» Problem requirements
Filter the records below, keeping only lines with the string "ascontiguousarray".

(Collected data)
....................

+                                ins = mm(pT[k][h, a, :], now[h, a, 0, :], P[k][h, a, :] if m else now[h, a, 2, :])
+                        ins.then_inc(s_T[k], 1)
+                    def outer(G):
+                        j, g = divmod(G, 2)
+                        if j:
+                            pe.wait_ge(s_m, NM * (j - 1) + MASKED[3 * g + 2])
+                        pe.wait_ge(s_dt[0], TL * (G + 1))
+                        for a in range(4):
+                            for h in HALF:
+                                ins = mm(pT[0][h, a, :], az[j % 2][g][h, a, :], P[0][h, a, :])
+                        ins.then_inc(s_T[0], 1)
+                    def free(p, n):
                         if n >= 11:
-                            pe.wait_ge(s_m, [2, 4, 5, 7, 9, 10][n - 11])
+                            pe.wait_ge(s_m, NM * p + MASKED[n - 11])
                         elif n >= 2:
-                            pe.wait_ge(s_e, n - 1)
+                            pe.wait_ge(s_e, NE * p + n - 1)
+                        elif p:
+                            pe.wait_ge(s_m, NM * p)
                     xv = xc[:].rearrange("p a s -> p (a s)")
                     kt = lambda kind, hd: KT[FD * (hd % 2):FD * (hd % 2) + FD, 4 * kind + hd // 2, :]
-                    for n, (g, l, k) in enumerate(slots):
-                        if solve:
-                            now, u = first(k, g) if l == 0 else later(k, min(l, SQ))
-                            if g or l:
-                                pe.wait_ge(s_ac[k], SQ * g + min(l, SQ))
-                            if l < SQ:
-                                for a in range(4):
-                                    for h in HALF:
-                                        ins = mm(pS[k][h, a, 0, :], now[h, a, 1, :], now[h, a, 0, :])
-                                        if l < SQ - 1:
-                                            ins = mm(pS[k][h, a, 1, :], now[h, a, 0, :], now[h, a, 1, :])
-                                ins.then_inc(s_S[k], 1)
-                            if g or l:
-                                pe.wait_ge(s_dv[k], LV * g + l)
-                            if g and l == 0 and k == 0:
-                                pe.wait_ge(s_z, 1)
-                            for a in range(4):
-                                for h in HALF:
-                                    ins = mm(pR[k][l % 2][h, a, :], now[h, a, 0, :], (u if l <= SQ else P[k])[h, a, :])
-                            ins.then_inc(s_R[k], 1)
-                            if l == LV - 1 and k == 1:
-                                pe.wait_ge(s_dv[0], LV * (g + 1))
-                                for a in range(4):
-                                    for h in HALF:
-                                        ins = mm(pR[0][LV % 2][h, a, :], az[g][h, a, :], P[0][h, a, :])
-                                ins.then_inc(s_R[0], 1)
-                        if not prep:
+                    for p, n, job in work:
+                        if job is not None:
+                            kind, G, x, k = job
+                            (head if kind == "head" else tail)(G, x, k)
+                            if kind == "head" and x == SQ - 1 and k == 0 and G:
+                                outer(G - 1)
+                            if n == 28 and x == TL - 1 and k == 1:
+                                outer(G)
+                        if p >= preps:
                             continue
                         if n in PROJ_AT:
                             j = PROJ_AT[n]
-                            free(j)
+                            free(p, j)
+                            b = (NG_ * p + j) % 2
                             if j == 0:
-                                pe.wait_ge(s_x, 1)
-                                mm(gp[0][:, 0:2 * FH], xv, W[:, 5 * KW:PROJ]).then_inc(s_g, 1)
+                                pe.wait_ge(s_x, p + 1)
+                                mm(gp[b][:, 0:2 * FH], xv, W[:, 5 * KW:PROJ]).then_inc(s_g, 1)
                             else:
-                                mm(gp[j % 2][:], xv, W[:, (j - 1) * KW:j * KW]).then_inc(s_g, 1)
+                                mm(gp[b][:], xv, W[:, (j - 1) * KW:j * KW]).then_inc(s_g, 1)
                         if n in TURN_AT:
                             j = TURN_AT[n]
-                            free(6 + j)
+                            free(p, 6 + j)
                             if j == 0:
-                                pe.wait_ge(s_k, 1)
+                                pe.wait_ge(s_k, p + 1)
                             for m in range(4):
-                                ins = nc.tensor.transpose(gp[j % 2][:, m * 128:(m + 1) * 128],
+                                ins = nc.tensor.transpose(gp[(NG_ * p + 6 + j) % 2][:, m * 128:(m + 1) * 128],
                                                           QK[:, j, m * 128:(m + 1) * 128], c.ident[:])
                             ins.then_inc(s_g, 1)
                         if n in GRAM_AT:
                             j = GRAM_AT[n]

....................

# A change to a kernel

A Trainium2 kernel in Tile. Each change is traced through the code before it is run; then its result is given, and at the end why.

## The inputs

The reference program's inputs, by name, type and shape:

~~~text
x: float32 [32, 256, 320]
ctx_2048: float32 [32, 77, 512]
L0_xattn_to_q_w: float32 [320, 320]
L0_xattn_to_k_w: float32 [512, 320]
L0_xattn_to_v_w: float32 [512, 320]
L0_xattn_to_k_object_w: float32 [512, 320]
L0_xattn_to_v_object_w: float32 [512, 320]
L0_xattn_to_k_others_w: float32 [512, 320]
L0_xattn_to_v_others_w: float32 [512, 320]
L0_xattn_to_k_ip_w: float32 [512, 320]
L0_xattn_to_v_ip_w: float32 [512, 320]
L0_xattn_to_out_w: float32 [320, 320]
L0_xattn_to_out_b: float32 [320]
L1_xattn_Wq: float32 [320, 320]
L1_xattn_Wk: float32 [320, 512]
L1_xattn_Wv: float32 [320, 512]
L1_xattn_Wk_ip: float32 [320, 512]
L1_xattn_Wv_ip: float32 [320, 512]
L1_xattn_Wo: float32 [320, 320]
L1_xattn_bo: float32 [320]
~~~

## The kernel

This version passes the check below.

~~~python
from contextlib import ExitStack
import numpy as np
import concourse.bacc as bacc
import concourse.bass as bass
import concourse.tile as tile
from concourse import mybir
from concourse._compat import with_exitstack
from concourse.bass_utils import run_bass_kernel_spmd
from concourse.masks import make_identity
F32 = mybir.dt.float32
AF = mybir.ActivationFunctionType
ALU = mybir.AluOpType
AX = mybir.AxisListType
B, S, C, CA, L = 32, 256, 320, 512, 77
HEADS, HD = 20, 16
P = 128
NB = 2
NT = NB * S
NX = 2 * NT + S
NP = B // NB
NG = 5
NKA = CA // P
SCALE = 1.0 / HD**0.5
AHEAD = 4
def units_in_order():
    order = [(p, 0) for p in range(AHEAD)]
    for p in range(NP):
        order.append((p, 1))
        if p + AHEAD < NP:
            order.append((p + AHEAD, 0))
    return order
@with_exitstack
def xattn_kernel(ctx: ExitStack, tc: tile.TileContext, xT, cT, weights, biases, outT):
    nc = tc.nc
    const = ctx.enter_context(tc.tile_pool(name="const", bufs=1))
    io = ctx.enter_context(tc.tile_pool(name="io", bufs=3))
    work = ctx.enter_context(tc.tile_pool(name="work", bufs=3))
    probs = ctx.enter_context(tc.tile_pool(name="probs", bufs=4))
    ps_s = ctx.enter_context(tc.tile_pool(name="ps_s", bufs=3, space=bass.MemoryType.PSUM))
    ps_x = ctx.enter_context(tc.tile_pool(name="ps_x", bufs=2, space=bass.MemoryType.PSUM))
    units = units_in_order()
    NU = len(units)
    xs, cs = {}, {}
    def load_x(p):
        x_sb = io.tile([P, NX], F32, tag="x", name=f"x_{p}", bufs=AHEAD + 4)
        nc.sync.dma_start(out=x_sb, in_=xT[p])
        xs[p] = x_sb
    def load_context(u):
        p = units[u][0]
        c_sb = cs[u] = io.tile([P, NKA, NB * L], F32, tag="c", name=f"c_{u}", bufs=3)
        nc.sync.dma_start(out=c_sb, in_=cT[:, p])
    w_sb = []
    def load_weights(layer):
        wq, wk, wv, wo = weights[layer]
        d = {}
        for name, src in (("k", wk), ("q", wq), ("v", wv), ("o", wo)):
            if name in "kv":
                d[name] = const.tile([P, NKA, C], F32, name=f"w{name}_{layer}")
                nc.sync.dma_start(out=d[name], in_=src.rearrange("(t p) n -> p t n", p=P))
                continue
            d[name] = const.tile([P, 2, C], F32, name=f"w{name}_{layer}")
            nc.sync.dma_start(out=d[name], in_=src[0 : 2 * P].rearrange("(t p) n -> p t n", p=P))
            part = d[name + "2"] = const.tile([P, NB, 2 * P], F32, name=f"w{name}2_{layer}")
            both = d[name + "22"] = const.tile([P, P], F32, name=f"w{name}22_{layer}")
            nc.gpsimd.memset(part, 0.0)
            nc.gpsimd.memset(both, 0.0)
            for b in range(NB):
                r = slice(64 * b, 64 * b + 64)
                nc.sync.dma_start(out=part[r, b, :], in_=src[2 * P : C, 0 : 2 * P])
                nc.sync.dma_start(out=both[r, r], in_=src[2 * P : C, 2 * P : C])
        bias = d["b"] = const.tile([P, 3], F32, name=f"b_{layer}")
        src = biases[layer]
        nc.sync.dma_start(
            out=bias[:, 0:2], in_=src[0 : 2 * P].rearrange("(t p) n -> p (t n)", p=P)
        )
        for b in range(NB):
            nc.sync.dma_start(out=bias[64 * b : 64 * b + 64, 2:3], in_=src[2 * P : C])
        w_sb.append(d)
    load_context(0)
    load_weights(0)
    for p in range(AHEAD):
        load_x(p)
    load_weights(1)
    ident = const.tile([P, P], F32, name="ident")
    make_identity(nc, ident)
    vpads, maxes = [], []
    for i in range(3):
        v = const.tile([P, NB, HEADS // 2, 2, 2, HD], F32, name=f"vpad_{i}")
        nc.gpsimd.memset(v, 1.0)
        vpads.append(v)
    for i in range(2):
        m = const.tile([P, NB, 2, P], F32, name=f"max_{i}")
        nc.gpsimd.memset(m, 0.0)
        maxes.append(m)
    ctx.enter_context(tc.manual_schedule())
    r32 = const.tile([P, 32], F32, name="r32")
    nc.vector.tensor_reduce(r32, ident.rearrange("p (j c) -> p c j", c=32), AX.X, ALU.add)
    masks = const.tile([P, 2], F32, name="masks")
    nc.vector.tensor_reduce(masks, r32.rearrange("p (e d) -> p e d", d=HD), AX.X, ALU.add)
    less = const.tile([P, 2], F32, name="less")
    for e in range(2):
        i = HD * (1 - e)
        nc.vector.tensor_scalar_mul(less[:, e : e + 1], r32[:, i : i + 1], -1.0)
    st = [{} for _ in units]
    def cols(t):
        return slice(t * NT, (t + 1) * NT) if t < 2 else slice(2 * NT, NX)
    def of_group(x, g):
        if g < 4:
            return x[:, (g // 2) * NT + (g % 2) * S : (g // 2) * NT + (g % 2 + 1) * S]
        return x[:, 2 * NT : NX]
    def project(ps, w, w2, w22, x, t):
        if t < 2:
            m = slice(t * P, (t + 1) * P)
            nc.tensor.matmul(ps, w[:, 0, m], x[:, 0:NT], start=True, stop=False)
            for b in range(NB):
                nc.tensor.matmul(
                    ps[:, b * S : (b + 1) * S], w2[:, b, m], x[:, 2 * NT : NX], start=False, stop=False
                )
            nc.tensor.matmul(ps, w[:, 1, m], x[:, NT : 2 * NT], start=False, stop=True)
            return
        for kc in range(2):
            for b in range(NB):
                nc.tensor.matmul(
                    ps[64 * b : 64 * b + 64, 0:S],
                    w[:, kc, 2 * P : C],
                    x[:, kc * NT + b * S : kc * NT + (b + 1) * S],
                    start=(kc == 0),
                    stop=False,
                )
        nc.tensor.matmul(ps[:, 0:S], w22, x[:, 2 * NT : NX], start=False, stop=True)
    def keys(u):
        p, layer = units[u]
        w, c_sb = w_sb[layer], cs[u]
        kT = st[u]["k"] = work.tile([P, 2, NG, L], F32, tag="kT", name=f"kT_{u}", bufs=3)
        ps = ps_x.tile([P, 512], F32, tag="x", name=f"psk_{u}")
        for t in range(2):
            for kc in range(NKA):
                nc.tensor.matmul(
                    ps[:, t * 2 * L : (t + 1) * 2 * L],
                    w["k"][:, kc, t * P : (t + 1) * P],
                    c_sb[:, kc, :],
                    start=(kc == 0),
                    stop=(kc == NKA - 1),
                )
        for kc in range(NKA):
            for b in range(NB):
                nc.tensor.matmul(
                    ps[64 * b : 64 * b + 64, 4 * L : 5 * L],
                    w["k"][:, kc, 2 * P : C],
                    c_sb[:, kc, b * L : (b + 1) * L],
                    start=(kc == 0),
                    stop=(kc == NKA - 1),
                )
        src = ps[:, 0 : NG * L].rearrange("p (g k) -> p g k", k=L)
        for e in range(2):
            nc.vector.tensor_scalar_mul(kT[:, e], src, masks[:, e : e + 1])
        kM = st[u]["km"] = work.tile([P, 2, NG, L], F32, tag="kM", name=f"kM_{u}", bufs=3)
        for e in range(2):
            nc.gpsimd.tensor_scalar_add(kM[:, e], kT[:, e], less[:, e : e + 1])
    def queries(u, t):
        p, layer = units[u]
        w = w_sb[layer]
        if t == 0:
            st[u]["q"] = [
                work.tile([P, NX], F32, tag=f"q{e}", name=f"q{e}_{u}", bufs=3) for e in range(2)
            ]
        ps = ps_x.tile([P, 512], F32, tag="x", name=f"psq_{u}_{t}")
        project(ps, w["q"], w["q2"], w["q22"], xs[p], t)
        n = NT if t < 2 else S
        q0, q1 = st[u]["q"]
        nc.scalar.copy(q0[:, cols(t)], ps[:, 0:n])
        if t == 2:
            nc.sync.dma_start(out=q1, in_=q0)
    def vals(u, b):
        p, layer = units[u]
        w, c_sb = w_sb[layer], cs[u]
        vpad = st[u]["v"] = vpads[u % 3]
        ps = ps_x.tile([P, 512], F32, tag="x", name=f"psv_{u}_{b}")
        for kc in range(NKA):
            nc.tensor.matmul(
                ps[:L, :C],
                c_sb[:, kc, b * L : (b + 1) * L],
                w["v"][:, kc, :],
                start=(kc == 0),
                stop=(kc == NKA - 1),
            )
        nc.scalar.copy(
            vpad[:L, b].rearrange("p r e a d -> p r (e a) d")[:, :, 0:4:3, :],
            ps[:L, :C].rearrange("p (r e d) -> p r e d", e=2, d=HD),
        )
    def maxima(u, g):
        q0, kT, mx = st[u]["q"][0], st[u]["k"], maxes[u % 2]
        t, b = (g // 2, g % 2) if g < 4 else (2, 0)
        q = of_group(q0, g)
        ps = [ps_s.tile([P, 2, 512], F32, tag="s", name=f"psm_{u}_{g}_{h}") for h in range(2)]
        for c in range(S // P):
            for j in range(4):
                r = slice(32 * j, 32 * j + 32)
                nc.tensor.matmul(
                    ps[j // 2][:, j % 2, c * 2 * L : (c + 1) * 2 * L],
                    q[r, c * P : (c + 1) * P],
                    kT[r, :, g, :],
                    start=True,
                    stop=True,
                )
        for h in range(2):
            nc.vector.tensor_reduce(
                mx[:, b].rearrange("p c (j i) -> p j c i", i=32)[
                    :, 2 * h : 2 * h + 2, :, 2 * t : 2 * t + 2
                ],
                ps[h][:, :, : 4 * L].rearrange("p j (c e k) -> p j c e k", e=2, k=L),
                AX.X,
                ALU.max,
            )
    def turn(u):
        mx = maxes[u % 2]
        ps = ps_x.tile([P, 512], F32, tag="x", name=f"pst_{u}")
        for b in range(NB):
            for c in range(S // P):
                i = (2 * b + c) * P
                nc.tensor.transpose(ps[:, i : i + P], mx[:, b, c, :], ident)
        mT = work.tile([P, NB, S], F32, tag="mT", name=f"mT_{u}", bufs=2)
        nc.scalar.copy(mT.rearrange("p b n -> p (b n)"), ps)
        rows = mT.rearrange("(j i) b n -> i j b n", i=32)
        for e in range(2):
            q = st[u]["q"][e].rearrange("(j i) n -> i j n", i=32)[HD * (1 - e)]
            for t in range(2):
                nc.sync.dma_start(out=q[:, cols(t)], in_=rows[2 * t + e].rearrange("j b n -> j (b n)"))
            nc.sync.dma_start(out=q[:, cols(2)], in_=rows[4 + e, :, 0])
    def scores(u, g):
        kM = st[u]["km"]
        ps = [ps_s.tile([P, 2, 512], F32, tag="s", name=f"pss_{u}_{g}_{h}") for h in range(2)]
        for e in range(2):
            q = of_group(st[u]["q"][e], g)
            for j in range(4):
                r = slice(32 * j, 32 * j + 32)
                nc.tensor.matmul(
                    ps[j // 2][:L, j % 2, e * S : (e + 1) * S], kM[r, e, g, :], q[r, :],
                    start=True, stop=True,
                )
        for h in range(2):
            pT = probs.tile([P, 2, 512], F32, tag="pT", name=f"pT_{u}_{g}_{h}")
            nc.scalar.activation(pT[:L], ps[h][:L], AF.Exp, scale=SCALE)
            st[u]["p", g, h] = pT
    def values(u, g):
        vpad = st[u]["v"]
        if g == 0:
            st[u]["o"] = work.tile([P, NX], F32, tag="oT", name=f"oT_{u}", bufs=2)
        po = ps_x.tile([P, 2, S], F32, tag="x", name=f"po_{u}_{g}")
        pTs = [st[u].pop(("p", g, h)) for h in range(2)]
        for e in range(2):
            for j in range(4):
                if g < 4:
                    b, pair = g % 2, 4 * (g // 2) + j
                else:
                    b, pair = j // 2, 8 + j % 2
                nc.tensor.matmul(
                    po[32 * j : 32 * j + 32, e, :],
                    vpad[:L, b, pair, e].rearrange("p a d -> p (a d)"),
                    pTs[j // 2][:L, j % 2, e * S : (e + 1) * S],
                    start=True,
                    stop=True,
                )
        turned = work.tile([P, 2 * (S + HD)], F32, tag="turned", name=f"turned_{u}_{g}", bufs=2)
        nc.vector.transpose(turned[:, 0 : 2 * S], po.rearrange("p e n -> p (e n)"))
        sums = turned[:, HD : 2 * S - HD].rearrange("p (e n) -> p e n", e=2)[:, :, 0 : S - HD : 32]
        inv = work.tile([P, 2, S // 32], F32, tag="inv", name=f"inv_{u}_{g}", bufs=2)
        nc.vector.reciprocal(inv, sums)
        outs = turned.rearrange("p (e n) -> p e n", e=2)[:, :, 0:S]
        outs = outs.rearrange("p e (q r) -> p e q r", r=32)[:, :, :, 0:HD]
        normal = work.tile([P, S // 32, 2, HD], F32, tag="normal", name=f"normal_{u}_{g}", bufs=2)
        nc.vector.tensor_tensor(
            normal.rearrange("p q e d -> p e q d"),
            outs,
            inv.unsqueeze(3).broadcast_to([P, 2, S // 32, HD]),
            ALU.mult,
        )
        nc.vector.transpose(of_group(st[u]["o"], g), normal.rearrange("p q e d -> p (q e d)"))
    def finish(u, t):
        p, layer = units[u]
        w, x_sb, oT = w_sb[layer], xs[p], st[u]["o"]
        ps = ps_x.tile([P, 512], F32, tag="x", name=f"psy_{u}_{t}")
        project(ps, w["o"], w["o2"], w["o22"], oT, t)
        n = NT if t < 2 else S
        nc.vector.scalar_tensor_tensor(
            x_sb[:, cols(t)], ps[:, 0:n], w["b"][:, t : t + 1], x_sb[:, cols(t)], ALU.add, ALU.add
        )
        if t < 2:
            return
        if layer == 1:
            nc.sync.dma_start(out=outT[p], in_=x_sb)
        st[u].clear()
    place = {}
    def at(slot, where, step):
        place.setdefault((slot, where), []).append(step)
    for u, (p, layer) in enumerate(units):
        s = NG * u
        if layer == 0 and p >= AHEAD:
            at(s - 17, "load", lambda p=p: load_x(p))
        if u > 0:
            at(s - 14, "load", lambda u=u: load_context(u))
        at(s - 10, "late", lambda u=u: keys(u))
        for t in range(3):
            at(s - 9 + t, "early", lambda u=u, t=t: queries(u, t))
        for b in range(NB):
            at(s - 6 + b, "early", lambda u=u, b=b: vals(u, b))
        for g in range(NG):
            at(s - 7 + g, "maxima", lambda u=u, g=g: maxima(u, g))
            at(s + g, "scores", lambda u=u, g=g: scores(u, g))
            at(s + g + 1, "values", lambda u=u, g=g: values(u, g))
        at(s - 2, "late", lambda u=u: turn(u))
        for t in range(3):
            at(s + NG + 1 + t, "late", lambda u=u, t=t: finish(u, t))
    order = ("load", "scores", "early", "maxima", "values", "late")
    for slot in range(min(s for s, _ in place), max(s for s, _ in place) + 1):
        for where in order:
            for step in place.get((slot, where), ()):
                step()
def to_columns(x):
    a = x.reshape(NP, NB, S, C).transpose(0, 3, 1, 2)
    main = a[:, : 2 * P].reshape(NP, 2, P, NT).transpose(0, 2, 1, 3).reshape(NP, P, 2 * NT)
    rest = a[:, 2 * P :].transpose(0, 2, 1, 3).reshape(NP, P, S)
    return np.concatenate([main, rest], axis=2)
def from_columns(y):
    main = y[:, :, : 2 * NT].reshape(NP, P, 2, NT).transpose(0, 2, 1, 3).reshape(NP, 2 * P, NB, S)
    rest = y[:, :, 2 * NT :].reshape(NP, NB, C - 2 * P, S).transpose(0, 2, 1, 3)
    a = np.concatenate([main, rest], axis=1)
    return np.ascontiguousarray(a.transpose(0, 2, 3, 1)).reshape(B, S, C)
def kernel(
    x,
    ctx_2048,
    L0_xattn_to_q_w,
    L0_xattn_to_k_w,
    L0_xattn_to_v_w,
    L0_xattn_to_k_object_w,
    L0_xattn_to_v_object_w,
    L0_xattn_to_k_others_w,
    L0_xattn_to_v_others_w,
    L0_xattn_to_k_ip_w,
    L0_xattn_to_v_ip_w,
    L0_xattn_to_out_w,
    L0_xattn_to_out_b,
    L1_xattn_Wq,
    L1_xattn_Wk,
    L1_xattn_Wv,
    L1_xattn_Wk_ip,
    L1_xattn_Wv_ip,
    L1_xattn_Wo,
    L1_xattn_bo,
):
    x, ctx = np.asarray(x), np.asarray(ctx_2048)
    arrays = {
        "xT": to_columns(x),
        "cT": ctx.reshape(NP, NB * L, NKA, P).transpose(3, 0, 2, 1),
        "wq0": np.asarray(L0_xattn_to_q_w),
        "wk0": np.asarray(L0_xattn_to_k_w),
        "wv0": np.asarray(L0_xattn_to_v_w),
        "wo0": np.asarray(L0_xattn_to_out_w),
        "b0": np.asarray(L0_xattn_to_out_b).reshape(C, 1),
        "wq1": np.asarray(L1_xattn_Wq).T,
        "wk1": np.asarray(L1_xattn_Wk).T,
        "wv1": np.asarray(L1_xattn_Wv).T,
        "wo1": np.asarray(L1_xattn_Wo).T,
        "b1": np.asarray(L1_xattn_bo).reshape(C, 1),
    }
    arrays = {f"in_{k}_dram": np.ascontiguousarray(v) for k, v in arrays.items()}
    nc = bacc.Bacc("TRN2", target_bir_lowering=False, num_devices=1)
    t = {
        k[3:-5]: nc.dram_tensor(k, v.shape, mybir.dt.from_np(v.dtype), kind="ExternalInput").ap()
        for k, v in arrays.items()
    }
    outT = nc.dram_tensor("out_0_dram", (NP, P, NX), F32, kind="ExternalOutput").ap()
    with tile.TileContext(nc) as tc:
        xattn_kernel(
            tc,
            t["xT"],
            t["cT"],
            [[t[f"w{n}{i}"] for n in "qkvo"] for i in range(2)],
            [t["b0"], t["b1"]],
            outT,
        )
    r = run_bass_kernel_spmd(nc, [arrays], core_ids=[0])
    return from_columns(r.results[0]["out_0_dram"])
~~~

....................

» Reply to the exercise
    return np.ascontiguousarray(a.transpose(0, 2, 3, 1)).reshape(B, S, C)
    arrays = {f"in_{k}_dram": np.ascontiguousarray(v) for k, v in arrays.items()}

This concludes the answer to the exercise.